PROBLEM REQUIREMENTS —
Look below for the line that contains "# One GpSimd", then copy it and each following line exactly, through and including the line that contains "## The chip, the cores and the metric".

DATASET ENTRIES —
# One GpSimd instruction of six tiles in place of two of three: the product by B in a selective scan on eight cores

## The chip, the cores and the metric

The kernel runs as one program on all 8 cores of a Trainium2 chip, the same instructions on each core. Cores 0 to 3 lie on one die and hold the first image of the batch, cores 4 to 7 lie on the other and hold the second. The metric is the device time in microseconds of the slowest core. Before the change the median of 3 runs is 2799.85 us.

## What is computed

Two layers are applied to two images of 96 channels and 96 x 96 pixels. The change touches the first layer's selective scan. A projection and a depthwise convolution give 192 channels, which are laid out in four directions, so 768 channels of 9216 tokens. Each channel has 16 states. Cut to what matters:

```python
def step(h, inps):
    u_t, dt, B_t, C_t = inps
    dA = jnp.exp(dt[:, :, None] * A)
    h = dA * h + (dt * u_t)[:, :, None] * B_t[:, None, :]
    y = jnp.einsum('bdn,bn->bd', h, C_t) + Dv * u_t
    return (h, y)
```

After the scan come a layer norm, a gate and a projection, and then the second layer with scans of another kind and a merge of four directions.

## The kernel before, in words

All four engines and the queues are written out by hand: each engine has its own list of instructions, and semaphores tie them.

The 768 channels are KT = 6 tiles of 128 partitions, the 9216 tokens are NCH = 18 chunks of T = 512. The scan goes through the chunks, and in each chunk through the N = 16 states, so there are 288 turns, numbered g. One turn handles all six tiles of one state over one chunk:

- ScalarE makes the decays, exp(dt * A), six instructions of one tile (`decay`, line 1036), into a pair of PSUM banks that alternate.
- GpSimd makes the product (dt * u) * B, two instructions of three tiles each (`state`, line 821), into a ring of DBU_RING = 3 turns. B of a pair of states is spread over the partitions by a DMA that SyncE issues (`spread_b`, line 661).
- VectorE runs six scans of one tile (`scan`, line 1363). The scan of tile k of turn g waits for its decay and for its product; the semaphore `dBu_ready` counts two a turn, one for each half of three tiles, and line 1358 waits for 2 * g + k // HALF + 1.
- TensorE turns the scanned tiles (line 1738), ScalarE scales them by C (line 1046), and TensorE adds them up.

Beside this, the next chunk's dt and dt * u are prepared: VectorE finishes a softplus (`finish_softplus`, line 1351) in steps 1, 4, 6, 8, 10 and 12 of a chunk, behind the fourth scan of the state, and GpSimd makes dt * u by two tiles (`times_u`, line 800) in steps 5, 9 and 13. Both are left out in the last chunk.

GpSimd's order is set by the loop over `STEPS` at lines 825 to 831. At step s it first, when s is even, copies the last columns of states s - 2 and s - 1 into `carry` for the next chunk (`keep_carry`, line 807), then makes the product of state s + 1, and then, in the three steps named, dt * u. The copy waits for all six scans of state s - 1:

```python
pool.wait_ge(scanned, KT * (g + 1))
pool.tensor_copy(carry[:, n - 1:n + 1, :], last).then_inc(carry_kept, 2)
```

* * *

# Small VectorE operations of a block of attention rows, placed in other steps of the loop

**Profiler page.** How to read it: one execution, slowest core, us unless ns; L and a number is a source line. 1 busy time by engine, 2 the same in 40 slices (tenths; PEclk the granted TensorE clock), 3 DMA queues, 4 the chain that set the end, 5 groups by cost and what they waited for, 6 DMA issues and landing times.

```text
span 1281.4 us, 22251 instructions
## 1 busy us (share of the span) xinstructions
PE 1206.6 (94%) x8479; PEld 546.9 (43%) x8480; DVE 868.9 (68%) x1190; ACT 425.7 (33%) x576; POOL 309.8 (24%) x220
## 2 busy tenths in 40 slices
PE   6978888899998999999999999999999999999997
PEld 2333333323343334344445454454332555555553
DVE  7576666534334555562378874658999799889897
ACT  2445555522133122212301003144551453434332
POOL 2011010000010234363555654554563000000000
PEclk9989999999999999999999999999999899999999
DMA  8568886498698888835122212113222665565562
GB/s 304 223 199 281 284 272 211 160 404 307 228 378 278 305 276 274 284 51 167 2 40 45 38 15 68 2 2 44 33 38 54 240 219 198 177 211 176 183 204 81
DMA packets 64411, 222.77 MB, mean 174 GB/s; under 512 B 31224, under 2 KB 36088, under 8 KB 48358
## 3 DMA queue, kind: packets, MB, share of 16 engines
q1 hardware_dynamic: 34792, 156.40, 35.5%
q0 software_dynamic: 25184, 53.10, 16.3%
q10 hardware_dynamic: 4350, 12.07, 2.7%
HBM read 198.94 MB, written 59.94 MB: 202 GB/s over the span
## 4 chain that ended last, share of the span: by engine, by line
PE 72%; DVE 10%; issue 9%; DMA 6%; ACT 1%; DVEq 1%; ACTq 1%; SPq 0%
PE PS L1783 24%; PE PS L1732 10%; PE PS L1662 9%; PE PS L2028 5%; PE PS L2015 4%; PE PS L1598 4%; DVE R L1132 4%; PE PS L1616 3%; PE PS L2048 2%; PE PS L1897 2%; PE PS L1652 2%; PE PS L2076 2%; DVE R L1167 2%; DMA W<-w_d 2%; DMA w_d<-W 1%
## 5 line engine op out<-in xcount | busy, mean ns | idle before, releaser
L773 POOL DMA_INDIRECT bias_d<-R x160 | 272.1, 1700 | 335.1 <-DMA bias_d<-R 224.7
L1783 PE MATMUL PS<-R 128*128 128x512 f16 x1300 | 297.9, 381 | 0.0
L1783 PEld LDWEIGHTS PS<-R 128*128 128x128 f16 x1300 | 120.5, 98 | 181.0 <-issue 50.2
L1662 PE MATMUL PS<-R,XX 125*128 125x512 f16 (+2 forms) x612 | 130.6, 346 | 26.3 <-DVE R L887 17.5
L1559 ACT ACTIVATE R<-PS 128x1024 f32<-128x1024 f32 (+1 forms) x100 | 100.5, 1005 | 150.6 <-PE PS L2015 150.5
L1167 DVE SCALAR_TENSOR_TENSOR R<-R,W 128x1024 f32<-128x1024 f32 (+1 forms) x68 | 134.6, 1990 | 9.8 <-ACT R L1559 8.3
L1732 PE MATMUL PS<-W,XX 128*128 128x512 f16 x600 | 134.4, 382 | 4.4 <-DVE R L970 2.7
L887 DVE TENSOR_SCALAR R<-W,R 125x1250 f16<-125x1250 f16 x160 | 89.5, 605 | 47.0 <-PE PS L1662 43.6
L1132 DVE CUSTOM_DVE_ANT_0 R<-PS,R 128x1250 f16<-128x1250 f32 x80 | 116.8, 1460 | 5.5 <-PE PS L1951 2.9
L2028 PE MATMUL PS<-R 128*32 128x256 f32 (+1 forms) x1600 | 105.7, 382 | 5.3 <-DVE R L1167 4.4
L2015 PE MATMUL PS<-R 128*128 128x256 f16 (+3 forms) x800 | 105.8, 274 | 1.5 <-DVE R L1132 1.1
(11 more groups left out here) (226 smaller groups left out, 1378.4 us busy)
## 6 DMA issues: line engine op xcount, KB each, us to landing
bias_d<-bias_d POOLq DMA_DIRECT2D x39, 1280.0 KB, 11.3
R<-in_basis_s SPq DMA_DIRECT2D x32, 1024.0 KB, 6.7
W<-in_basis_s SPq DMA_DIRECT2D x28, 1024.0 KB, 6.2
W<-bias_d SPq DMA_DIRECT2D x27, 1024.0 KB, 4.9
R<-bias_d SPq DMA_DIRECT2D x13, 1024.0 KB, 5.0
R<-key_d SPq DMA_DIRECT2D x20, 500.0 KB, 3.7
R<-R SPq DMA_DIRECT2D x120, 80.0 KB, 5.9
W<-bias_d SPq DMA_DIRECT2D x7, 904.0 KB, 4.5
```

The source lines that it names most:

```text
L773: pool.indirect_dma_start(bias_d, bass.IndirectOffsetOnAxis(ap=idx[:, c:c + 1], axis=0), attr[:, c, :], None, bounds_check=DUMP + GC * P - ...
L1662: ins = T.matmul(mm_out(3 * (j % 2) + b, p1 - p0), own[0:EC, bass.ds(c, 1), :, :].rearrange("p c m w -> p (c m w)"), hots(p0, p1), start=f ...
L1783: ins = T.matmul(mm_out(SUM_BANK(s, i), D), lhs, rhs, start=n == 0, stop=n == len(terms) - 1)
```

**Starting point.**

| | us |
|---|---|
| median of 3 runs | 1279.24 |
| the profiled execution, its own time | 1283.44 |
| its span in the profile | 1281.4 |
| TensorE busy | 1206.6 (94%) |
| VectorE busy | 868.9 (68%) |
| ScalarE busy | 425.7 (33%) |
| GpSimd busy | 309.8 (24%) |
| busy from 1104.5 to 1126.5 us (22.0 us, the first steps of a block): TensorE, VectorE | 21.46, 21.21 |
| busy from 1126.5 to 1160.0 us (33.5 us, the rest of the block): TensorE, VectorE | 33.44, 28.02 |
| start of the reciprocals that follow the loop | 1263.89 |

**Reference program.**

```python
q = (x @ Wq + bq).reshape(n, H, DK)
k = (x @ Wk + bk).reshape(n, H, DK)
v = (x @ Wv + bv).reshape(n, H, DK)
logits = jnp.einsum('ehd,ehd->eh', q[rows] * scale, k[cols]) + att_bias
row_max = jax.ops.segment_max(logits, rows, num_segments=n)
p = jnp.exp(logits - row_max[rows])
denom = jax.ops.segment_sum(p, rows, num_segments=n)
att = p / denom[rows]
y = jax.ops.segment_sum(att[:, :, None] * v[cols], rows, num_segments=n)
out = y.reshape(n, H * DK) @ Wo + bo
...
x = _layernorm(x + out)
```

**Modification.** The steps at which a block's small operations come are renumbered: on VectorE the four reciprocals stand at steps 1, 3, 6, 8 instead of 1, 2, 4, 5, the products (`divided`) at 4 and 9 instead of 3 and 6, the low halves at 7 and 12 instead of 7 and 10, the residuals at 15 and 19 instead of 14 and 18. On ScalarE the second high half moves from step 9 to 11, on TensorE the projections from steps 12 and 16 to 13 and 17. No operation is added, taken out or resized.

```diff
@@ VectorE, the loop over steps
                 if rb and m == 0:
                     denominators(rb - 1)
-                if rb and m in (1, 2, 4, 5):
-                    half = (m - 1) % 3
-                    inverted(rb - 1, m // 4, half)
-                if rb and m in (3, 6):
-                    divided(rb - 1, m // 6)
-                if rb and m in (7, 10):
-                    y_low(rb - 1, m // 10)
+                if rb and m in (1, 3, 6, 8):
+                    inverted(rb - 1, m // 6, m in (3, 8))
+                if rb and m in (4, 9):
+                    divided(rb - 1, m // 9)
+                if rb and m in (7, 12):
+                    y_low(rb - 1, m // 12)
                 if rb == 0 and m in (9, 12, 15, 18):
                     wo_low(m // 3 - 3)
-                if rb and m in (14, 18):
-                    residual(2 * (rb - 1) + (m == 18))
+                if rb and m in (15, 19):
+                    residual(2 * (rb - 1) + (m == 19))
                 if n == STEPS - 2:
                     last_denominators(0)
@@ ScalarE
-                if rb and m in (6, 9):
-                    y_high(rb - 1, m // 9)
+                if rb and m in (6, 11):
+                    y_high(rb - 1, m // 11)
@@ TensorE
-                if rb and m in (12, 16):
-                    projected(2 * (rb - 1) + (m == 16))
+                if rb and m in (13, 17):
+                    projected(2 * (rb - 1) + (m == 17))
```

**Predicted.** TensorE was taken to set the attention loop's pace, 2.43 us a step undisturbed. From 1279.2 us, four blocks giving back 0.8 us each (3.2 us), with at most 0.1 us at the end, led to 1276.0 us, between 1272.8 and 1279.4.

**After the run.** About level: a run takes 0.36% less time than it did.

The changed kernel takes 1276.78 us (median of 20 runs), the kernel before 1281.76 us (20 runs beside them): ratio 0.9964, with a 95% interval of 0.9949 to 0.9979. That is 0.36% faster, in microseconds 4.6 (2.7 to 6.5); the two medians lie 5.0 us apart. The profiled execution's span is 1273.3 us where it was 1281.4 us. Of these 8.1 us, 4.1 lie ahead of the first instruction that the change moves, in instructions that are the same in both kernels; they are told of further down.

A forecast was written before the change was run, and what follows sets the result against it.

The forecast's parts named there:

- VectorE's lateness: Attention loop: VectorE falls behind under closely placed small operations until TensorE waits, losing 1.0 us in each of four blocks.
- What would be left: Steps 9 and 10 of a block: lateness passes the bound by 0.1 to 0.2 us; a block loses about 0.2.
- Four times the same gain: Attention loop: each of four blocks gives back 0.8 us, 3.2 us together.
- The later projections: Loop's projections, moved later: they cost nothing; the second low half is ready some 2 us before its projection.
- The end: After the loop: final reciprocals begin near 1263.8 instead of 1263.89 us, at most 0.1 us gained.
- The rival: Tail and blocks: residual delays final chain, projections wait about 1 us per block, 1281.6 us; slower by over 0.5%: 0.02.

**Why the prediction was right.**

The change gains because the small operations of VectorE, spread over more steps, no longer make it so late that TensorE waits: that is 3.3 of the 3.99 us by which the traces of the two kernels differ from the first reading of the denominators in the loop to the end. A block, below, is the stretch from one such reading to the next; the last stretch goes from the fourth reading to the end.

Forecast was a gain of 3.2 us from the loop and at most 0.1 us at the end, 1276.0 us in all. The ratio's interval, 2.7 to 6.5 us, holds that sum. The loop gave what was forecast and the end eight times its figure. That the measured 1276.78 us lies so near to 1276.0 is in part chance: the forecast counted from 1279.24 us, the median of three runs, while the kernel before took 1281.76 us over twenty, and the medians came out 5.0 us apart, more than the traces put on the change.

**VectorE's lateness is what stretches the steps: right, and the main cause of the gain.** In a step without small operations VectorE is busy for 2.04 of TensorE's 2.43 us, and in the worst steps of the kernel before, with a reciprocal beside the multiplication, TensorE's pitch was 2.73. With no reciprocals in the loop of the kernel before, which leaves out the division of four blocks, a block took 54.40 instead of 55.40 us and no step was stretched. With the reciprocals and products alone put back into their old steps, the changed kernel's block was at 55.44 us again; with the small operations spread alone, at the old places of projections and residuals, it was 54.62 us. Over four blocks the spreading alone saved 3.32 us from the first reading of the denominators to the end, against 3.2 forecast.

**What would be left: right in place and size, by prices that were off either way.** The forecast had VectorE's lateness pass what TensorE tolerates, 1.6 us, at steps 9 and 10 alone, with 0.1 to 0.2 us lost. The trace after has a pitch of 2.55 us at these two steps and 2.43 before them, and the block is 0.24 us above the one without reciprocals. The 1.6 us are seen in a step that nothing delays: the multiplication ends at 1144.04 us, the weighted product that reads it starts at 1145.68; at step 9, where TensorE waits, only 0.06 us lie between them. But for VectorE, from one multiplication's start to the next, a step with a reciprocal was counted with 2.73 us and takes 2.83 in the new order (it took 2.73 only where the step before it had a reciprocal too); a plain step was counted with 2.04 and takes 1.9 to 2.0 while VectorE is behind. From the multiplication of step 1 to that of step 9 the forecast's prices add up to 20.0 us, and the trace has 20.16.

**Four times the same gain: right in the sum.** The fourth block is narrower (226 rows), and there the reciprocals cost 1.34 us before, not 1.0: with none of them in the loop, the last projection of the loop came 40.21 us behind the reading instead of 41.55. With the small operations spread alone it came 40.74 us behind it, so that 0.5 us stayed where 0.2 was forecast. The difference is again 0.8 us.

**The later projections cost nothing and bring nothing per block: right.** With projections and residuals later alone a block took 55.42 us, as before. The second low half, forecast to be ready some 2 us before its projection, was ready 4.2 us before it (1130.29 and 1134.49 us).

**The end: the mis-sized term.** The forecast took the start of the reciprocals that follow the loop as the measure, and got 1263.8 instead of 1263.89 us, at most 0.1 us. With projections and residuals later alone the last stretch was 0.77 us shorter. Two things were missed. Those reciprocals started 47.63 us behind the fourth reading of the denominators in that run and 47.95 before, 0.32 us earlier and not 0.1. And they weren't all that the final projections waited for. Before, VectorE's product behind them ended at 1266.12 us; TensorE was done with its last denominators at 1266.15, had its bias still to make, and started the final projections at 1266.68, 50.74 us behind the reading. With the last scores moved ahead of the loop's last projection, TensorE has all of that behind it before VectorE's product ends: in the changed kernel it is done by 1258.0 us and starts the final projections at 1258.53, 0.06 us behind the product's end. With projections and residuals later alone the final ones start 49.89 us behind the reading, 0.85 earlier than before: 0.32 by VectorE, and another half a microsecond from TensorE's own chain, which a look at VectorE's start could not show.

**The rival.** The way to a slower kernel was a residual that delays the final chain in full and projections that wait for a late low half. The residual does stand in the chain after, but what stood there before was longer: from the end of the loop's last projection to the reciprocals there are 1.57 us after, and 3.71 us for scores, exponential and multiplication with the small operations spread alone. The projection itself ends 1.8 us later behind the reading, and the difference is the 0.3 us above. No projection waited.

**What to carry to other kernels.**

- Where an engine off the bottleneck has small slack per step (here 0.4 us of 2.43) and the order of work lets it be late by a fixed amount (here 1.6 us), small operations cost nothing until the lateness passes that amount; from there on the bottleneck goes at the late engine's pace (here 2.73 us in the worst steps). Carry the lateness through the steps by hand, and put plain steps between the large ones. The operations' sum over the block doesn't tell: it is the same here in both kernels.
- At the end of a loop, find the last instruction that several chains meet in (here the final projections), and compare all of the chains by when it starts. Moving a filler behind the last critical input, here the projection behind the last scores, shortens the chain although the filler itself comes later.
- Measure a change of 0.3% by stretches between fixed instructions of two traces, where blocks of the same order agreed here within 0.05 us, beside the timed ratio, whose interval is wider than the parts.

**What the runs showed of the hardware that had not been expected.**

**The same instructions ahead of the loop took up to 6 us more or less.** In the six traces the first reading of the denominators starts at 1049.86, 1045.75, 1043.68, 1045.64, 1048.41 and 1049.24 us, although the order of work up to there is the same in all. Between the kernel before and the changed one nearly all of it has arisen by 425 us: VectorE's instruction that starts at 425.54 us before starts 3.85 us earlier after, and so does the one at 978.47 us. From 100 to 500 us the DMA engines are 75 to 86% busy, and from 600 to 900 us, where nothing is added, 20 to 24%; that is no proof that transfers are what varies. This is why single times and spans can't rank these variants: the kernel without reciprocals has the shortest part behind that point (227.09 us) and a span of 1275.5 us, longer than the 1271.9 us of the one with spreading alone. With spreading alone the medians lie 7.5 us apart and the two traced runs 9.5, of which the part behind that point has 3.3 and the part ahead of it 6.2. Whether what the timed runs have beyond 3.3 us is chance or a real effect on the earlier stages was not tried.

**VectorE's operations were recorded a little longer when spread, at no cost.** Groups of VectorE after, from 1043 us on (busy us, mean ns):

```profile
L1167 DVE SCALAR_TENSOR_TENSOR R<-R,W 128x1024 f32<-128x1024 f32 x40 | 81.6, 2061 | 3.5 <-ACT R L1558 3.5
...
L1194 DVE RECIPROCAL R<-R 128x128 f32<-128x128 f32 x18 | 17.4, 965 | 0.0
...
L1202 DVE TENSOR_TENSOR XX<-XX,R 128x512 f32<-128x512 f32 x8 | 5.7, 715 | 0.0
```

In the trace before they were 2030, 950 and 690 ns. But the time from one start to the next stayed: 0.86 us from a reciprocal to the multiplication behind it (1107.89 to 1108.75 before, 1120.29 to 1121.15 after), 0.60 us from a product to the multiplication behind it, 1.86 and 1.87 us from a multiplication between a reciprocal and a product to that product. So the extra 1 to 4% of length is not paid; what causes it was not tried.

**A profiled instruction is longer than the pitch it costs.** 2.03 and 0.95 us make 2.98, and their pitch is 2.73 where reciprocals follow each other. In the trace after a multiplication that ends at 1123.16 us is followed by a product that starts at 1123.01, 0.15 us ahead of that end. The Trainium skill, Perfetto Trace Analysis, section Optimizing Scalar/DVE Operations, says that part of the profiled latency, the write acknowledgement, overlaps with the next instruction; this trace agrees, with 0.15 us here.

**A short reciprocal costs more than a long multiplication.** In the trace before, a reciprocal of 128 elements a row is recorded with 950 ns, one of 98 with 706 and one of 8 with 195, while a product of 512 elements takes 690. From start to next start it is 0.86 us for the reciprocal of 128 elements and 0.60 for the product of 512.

RESPONSE BOX —
# One GpSimd instruction of six tiles in place of two of three: the product by B in a selective scan on eight cores

## The chip, the cores and the metric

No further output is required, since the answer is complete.